Jakarta, IDN Times – Komisi Komunikasi Federal (FCC) Amerika Serikat (AS) melarang perangkat robotik canggih baru asal China, termasuk robot humanoid dan mesin berkaki empat, karena dinilai berisiko terhadap keamanan nasional. Dilansir The Guardian, teknologi tersebut dikhawatirkan dapat dimanfaatkan untuk pengumpulan data, pengawasan, penguatan intelijen asing, hingga pengendalian jarak jauh oleh pihak yang berniat jahat.
Di sisi lain, produsen China seperti Unitree, UBTech, dan AgiBot terus mempercepat pengembangan sekaligus pemasaran robot humanoid berbasis kecerdasan buatan (AI) untuk kebutuhan industri dan konsumen. Produk mereka bergerak lebih cepat dibandingkan pesaing asal AS, seperti Tesla dan Boston Dynamics.
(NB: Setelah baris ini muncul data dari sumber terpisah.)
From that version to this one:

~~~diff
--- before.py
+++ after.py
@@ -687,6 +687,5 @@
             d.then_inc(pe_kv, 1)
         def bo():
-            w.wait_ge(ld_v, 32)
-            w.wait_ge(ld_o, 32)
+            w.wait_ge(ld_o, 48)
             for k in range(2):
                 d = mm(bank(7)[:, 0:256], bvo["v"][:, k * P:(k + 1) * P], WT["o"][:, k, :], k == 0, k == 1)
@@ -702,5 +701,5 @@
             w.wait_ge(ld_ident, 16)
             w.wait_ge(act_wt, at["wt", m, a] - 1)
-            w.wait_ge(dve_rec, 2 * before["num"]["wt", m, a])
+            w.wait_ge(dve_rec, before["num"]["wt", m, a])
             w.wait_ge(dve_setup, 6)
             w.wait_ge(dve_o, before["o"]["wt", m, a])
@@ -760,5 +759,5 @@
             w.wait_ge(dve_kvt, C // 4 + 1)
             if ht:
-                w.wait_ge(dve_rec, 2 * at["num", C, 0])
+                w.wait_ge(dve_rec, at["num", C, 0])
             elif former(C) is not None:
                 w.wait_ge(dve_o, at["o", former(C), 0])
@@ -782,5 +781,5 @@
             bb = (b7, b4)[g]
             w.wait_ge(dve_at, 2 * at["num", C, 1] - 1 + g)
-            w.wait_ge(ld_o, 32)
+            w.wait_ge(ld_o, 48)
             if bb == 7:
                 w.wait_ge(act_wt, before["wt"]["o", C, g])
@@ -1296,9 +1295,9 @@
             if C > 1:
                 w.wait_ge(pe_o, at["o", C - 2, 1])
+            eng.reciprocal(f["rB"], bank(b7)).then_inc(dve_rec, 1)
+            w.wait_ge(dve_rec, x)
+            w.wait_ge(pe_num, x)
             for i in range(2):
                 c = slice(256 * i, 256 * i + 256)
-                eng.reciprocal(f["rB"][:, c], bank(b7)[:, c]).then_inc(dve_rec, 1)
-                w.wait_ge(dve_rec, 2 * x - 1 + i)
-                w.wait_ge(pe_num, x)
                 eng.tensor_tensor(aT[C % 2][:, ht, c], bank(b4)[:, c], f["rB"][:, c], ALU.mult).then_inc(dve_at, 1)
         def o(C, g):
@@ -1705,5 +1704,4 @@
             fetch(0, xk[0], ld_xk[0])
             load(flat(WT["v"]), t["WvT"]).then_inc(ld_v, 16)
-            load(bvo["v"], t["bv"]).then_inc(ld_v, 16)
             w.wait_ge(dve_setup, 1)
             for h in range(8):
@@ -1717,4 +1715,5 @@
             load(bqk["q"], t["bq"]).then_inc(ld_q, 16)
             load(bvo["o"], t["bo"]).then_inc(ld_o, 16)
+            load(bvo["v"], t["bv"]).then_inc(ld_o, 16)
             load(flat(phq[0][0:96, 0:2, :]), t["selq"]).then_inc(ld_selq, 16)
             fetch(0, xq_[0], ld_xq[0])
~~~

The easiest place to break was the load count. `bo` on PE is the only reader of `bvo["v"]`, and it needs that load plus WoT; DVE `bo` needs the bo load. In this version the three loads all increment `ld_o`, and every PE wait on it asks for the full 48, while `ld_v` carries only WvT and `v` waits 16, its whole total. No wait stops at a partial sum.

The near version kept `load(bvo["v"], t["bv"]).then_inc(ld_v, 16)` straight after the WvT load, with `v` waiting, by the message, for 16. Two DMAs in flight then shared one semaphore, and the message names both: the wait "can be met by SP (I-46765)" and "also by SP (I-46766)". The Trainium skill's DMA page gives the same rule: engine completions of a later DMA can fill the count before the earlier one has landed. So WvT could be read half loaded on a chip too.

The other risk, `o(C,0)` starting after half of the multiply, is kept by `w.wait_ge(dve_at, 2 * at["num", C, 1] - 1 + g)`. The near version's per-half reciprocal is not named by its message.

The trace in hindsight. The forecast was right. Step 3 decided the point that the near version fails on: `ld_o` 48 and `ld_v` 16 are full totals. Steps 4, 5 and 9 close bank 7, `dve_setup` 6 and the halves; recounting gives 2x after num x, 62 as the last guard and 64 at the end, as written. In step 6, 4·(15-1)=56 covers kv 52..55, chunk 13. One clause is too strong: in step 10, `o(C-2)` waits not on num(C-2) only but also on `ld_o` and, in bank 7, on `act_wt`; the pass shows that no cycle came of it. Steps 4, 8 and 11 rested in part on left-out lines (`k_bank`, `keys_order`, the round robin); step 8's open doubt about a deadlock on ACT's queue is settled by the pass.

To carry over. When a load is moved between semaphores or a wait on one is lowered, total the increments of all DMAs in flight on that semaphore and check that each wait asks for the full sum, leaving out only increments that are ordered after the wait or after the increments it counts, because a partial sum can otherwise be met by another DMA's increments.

1. FCC memasukkan inverter daya ke daftar pembatasan

Pembatasan itu juga mencakup inverter daya terhubung yang digunakan untuk menghubungkan sumber energi terbarukan, baterai, dan peralatan pusat data ke jaringan listrik. Berdasarkan laporan BBC, Ketua FCC Brendan Carr menyampaikan bahwa lembaganya berupaya melindungi rantai pasokan kritis AS dengan memasukkan produk tersebut ke dalam Covered List, yakni daftar barang dan jasa yang dianggap berisiko terhadap keamanan nasional.
Larangan tersebut berlaku untuk model yang belum dirilis ke pasar. Di sisi lain, FCC tetap memiliki kewenangan mencabut izin produk yang masuk daftar larangan meski sebelumnya telah dipasarkan di dalam negeri.
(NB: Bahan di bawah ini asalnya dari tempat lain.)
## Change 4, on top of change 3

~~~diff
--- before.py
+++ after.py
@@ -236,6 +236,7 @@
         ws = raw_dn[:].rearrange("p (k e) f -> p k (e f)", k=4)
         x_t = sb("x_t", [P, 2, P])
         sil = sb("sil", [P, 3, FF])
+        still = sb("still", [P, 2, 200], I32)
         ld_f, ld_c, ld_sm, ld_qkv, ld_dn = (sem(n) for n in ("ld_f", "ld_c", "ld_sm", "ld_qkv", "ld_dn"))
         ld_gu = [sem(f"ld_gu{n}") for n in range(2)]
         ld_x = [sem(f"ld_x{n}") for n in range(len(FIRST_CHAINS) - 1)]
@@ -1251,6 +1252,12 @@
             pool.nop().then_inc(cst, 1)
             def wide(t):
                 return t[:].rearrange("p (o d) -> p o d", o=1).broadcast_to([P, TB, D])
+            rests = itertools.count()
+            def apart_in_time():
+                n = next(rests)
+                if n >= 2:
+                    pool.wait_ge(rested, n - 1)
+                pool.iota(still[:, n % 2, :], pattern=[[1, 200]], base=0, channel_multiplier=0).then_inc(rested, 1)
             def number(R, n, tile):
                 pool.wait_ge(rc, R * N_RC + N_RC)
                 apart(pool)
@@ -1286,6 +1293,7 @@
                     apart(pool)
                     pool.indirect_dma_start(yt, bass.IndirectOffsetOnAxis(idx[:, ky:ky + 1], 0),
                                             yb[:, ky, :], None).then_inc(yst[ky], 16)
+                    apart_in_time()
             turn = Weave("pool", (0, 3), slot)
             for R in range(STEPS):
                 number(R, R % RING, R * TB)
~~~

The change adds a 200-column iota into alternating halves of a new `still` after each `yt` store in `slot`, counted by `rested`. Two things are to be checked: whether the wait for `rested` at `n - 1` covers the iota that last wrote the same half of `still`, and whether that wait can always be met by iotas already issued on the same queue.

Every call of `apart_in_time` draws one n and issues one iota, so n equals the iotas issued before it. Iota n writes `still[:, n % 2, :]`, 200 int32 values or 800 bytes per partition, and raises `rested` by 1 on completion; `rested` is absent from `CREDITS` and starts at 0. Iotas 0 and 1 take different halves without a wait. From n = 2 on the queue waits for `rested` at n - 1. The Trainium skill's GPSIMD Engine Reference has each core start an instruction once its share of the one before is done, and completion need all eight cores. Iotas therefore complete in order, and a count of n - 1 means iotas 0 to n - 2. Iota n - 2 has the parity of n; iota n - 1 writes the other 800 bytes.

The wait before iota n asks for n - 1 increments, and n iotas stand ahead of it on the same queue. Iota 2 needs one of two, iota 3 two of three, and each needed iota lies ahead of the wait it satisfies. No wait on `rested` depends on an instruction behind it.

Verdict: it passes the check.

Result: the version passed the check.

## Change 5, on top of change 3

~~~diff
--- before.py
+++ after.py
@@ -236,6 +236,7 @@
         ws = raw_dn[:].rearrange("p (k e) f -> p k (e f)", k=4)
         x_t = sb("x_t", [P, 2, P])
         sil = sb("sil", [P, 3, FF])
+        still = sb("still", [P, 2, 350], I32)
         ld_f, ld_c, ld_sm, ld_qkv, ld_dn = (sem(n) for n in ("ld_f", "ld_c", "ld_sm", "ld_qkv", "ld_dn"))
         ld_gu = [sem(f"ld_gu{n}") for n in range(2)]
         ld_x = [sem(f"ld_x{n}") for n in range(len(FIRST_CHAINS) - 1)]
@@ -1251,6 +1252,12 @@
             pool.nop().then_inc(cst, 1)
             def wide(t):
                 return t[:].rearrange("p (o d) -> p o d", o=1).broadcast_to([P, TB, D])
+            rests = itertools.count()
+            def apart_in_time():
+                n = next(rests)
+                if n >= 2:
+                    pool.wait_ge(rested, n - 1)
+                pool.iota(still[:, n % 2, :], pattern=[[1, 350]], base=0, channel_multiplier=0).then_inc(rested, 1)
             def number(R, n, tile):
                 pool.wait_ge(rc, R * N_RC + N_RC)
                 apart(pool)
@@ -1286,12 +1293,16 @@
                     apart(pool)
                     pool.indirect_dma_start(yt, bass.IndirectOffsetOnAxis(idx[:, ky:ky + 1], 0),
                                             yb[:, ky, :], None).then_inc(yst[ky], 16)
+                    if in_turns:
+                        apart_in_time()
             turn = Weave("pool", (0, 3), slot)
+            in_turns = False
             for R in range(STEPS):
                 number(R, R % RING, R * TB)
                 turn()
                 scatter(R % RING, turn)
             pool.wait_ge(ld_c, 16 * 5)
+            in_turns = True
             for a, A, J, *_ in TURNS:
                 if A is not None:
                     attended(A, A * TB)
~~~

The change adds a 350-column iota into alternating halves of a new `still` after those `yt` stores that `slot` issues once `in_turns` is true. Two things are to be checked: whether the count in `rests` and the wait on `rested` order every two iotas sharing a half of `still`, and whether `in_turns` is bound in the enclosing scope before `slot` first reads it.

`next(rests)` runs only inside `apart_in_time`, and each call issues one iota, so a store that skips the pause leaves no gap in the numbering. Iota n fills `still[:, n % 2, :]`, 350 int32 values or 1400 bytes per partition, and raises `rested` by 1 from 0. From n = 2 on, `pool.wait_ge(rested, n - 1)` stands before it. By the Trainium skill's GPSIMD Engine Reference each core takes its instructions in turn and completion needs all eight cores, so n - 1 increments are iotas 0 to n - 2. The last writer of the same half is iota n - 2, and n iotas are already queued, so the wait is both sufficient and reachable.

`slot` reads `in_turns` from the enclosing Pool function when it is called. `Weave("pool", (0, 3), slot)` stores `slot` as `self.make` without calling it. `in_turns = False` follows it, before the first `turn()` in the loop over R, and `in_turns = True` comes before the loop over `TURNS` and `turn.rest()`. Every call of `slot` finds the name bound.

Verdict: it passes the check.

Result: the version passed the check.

2. Kebijakan AS memperluas tekanan terhadap teknologi China

Kebijakan itu berdampak besar karena pembangunan pusat data di AS masih bergantung pada pasokan inverter daya yang andal, sementara China menjadi produsen utama melalui Sungrow Power Supply dan Huawei yang telah dikenai sanksi berat oleh Washington. Tekanan terhadap teknologi China juga meluas ke sektor lain melalui penerapan tarif 100 persen yang menutup akses kendaraan listrik asal negara tersebut ke pasar AS.
Selain itu, Menteri Keuangan AS Scott Bessent memperingatkan kemungkinan sanksi terhadap perusahaan AI China atas tuduhan pencurian kekayaan intelektual. Beijing membantah tuduhan tersebut dengan menyatakan bahwa kemajuan teknologinya merupakan hasil kerja keras mandiri serta kolaborasi internasional.
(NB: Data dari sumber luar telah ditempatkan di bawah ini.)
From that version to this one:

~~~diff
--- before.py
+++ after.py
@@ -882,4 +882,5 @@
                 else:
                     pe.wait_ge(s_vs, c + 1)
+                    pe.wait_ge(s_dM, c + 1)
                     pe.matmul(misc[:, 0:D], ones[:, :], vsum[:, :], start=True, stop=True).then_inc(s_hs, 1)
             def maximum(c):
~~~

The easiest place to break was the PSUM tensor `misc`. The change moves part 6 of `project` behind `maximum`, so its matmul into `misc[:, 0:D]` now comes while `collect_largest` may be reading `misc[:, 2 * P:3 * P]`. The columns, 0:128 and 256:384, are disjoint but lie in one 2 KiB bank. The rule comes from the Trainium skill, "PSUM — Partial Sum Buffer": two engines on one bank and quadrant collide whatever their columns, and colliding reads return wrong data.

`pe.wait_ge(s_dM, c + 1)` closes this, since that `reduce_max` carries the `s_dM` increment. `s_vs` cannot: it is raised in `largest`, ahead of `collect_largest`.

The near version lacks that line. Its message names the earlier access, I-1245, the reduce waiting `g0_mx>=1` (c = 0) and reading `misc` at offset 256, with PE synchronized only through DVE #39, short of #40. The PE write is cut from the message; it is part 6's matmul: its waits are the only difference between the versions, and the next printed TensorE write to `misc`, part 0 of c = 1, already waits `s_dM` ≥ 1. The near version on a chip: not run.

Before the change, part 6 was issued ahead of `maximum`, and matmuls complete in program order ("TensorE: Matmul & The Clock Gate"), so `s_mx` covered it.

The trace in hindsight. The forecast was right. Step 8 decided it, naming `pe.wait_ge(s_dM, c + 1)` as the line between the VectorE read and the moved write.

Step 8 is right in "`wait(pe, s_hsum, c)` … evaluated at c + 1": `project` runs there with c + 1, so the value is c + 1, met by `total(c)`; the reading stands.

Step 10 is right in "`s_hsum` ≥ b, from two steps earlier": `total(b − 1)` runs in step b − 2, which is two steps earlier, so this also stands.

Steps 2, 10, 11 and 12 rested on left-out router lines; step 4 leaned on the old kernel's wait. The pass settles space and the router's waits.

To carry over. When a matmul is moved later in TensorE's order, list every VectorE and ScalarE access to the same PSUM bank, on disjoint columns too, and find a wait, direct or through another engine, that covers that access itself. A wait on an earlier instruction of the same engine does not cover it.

3. Gedung Putih memperkuat strategi rantai pasokan

Langkah tersebut sejalan dengan kebijakan ekonomi yang ditempuh Gedung Putih untuk menghadapi ketidakseimbangan perdagangan. Seorang pejabat administrasi yang tak bersedia disebutkan namanya mengatakan kepada awak media bahwa kebijakan itu menjadi bagian dari strategi utama pemerintah.
Pejabat itu kemudian menjelaskan arah kebijakan yang diambil pemerintah melalui pernyataan berikut.
“Presiden telah menyatakan dengan jelas bahwa AS harus memiliki rantai pasokan yang independen dan aman untuk teknologi kritis dan yang sedang berkembang seperti perangkat robotik dan inverter daya,” katanya, kepada Reuters, dikutip The Guardian.
Pejabat tersebut juga mengatakan bahwa keamanan ekonomi merupakan bagian integral dari keamanan nasional sehingga pemerintahan Donald Trump terus menjalankan agenda kebijakan multiaspek untuk mereindustrialisasi AS.